IndusInd Bank?s NIM has improved to 3.61% (from 1.84% in Q4FY08), fee income to average assets has increased to 1.7% (from 1.1%), C/I ratio has declined to 48% (from 69% in Q4FY08) and RoA has improved to 1.5% (from 0.3% in Q4FY08).
The new management team, led by MD Romesh Sobti, took charge in February 2008 and has since been effecting structural and operational changes to improve productivity and efficiency, leading to strong improvement in core operating performance of the bank. Having achieved RoA of about 1.5%, we believe the management?s focus would now be on scalability. We expect RoA to remain at about 1.5%, led by the bank?s core retail liability-driven strategy.
Prior to the new management taking over, IndusInd Bank faced a problem of identity crisis along with impaired earnings and assets, which led to a significant deterioration in financial ratios. After the taking over by the new management, the bank?s branch network has increased by 50% in the last one year to 270 and plans are afloat to add 100 branches every year. It has also introduced operational changes in terms of organisation and risk management function. The management?s interests are well aligned, with an attractive Esop across cadres. Esops constitute 7% of IIB?s total outstanding equity capital.

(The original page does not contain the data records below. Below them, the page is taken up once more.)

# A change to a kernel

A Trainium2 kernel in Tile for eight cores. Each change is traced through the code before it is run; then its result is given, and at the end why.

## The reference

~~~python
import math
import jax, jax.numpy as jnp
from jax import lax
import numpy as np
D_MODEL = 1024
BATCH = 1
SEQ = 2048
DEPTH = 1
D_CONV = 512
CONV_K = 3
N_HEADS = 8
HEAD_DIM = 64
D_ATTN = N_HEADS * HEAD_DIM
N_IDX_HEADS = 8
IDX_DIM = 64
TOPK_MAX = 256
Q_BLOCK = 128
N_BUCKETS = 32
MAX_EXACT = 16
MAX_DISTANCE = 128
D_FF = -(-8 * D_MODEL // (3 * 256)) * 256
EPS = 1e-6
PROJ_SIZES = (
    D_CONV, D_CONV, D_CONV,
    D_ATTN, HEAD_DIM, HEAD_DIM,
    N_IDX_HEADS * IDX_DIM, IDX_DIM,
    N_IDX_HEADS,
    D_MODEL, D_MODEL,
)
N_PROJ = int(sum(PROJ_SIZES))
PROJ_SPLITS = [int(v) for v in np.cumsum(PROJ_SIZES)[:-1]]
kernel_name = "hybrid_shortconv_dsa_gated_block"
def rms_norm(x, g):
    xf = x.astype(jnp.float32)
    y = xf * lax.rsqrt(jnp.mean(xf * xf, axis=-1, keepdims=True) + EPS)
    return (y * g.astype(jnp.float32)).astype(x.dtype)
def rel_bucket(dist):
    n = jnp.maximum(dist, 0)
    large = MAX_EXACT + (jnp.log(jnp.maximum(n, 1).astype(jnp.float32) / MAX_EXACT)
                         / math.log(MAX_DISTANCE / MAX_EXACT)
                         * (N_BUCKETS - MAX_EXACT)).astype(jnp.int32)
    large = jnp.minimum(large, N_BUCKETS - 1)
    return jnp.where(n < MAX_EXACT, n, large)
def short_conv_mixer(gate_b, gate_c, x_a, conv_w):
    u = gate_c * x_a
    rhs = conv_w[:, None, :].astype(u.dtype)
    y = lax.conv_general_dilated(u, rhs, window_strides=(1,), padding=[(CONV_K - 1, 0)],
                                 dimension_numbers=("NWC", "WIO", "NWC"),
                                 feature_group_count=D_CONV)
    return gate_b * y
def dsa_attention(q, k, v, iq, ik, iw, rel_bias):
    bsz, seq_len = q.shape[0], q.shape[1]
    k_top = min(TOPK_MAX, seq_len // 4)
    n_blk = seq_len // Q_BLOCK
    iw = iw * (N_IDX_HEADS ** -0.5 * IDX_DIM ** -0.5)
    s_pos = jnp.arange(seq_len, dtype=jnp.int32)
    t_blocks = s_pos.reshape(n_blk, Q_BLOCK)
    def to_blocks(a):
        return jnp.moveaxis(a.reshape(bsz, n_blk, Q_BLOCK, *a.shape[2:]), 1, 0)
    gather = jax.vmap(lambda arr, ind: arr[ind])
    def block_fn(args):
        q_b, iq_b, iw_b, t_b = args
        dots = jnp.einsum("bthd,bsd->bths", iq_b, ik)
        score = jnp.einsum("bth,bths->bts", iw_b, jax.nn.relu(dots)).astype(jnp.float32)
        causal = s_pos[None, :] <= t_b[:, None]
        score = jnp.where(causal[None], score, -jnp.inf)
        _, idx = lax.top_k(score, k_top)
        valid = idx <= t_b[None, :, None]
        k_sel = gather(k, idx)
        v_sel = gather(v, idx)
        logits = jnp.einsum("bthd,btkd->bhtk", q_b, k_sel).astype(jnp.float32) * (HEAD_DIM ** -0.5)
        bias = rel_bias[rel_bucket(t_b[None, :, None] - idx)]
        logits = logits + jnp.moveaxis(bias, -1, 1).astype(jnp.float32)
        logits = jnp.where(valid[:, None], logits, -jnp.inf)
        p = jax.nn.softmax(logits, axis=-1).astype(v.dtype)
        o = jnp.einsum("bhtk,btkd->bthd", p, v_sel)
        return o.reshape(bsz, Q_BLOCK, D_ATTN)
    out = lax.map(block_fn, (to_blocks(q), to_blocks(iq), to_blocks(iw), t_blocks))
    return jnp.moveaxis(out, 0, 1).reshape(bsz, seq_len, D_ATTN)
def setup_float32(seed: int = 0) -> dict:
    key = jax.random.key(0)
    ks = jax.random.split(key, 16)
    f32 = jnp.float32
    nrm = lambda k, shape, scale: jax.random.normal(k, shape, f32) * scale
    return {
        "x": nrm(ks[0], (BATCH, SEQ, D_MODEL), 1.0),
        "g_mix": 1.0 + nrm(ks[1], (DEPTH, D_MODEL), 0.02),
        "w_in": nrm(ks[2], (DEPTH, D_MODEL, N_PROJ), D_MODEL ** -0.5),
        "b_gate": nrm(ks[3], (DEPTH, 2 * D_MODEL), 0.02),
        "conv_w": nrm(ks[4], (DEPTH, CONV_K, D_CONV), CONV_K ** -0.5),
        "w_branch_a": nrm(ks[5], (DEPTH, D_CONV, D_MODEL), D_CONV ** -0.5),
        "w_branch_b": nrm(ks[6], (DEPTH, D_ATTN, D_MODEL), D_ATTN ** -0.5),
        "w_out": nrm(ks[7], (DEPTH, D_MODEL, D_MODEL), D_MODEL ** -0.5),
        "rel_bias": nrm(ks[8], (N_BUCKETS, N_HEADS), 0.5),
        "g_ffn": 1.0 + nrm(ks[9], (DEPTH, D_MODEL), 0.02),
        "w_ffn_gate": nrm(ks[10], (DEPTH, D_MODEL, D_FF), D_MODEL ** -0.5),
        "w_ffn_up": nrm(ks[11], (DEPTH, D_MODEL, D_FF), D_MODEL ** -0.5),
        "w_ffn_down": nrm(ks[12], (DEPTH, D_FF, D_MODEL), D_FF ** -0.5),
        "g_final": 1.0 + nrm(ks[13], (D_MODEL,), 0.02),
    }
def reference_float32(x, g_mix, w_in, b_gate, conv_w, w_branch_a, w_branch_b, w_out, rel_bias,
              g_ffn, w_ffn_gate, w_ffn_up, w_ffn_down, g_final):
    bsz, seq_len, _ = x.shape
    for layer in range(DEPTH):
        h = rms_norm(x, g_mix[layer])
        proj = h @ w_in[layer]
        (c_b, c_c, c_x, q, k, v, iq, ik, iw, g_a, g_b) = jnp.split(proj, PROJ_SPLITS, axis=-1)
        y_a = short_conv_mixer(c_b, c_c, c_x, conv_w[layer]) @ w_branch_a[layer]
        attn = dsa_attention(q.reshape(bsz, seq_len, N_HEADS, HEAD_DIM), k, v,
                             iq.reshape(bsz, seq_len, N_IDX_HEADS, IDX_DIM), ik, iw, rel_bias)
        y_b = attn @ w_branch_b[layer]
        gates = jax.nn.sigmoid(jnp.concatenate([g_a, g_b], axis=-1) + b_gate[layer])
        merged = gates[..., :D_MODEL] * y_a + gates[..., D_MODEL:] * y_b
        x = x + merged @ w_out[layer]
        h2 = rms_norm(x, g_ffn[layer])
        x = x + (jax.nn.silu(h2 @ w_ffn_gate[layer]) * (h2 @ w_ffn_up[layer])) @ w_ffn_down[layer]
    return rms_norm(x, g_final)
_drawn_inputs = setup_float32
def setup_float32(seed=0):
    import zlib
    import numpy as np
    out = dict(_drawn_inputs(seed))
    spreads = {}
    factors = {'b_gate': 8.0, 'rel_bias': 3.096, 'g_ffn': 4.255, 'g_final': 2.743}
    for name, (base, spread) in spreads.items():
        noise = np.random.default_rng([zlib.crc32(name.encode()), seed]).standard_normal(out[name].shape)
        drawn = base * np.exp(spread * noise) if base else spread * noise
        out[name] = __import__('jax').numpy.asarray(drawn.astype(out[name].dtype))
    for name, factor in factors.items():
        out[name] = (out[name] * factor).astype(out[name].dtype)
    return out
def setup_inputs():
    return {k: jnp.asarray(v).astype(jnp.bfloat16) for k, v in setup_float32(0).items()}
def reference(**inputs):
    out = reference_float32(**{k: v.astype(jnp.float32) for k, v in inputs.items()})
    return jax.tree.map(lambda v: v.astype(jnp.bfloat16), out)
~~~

We expect CASA ratio to improve from 26.8% in 9MFY11 to 33% for FY13.
Improving liability franchise, structural improvement in RoA and 30% asset growth should help IIB to post one of the highest PAT CAGR (30%) among the banks under our coverage. We expect RoA to remain strong at 1.5% over FY11-13. We initiate coverage with a buy rating and a target price of Rs 330 (3x FY13E BV of Rs 110).